'We Will Rock You' opens national tour at Baltimore's Hippodrome

Queen guitarist Brian May during guest appearance on opening night of 'We Will Rock You'
(Lori Sears)

There's a straightforward, high-octane jukebox musical screaming 'I want to break free' from 'We Will Rock You,' the overstuffed, more or less entertaining tribute to the famed band Queen that opened its North American tour at the Hippodrome Tuesday night.

The show, which started out 11 years ago in London and is still running strong there, painstakingly weaves two dozen songs through a sci-fi scenario that makes the plots of ABBA-fueled "Mamma Mia" or heavy metal salute "Rock of Ages" seem downright Shakespearean by comparison.


There's enough fun stuff in Ben Elton's script to generate a neat little 75- or 90-minute romp. But "We Will Rock You" goes on for two acts and, counting intermission, burns up something like two and a half hours — nearly three on opening night, when Queen guitarist Brian May made a guest appearance at the end and played up a storm.

If only a ruthless editor could be brought in to gun for the more repetitive or sophomoric jokes, the silliest characters, the most pointless story angles. Then everything could just tightly focus on the real reason for this thing — a celebration of Queen, a band that lit up the scene until lead singer Freddie Mercury died of AIDS in 1991.


That music is certainly worth the homage. At its best, Queen created ear-grabbing songs that boast inventive melodic flights and sly harmonic shifts, whether spinning cool retro riffs in "Crazy Little Thing Called Love" or holding up a sobering mirror-version of "Somewhere" from "West Side Story" in "Who Wants to Live Forever" ("There's no time for us, there's no place for us ...").

The new "We Will Rock You" production has some fearless singers capable of tracing the melodic peaks scaled by Mercury. And there's a hot band that churns out the energy with unflagging flair. Die-hard fans of the original are not likely to be disappointed at the recreations.

(As two of the show's music supervisors, May and Queen drummer Roger Taylor have ensured stylistic faithfulness. They both shared onstage bows with Elton on opening night).

The 2002 script has been revised for the North American tour, taking out some British-isms, tweaking some characters, and squeezing in such topical references as twerking.

Elton, who mined Queen lyrics for many names and references, sets the show in a time far into the future. Earth has been relabeled iPlanet and the lives of all young people, known as Ga Ga Kids, are controlled by giga-corporation Globalsoft and its ruler Killer Queen.

The kids can listen only to preselected, officially approved music, which pretty much boils down to what is called Computer Recorded Auto-tuned Pop (note the acronym, one of Elton's best zingers).

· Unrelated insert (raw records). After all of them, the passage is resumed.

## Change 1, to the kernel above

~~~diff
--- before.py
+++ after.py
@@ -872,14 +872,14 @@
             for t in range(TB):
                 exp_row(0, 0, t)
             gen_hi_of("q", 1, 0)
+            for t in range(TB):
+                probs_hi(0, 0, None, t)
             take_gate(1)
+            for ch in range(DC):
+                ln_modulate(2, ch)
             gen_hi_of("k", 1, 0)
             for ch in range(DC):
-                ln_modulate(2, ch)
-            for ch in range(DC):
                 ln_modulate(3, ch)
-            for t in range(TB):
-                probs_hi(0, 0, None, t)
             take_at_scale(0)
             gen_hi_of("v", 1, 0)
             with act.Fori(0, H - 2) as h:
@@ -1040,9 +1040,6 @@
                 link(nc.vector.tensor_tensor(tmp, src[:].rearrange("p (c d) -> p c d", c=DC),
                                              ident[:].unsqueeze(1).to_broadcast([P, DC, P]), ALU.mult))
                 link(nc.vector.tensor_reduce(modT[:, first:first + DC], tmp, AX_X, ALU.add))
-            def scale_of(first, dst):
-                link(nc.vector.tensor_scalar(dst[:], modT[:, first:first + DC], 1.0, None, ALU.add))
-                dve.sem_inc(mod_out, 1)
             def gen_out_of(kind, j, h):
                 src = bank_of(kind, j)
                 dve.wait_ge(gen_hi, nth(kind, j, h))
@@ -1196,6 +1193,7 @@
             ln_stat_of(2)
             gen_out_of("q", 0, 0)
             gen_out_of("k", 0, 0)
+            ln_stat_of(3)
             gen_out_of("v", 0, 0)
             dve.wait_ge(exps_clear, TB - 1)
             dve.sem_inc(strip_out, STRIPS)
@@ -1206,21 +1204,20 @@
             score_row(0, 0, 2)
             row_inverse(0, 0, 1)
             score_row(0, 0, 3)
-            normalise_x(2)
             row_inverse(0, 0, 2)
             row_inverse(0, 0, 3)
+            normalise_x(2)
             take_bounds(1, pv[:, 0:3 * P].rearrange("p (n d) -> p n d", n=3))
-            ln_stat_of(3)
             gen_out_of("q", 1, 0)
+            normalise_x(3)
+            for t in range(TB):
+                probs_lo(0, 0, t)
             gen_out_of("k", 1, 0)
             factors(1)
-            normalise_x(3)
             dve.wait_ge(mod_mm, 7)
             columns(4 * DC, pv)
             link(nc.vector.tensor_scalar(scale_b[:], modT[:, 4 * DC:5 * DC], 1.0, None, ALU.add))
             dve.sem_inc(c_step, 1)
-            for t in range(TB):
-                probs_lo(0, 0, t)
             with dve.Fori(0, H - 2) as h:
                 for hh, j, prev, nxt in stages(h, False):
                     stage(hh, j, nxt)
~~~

They cannot make their own music; instruments are forbidden. In this weird world, rock 'n' roll no longer exists.

But a group of misfits, known as Bohemians, rhapsodize about the ancient art form, which they learn a little about from tantalizing artifacts found in the crumbling remains of something called the Hard Rock Cafe. (Can you spell "product placement," boys and girls?)

A dreamer calling himself Galileo Figaro, who spouts lines of vintage rock lyrics that mysteriously pop into his head, meets an equally nonconformist young woman he dubs Scaramouche. They team up with the Bohemians, determined to discover the meaning of rock and restore its glory.

If you're still awake after reading that synopsis, you will have no trouble hanging on during "We Will Rock You." You might even find the most cliched and tiresome characters good company. But partway through Act 2, everyone onstage forgets all about the plot and just starts rockin'.

Originally designed by Mark Fisher and enhanced with vivid lighting and video, the production offers plenty of visual distraction and provides for smooth scene changes. Tim Goodchild's costume designs jump out with shades of Max Headroom, Devo and goth-punk; the outfits for Killer Queen and her splashy minions are practically Bob Mackie-avellian.

The cast, directed with a mostly propulsive touch by Elton, features Brian Justin Crum as Galileo. He has the deadpan sincerity for the role, but his singing could use more distinctive color and nuance.

Ruby Lewis gives a smart, funny performance as Scaramouche, the cynical rebel with no patience for Facebook friends ("I gave up after I reached 10 million"), and no hesitation about thwarting authorities. Lewis also offers abundant vocal personality; her searing vocalism is one of the production's best assets.


Ryan Knowles is another, nearly stealing the show with his comic sparks as Buddy, a fuzzy-headed Bohemian whose exploration of ancient cultural history needs a pronunciation guide (Buddy says "vie-day-oh" for "video").

Jacqueline B. Arnold has the vocal chops and the attitude to leave a sizable mark as Killer Queen. There are generally effective efforts from the rest of the supporting cast and chorus.

All of the theatrical padding, not to mention the often effortful attempts at humor and irony, can get in the way of what is really an extended, affectionate concert. But the songs triumph in the end and, judging by opening night, still have the power to ignite an audience. Queen's reign is far from over.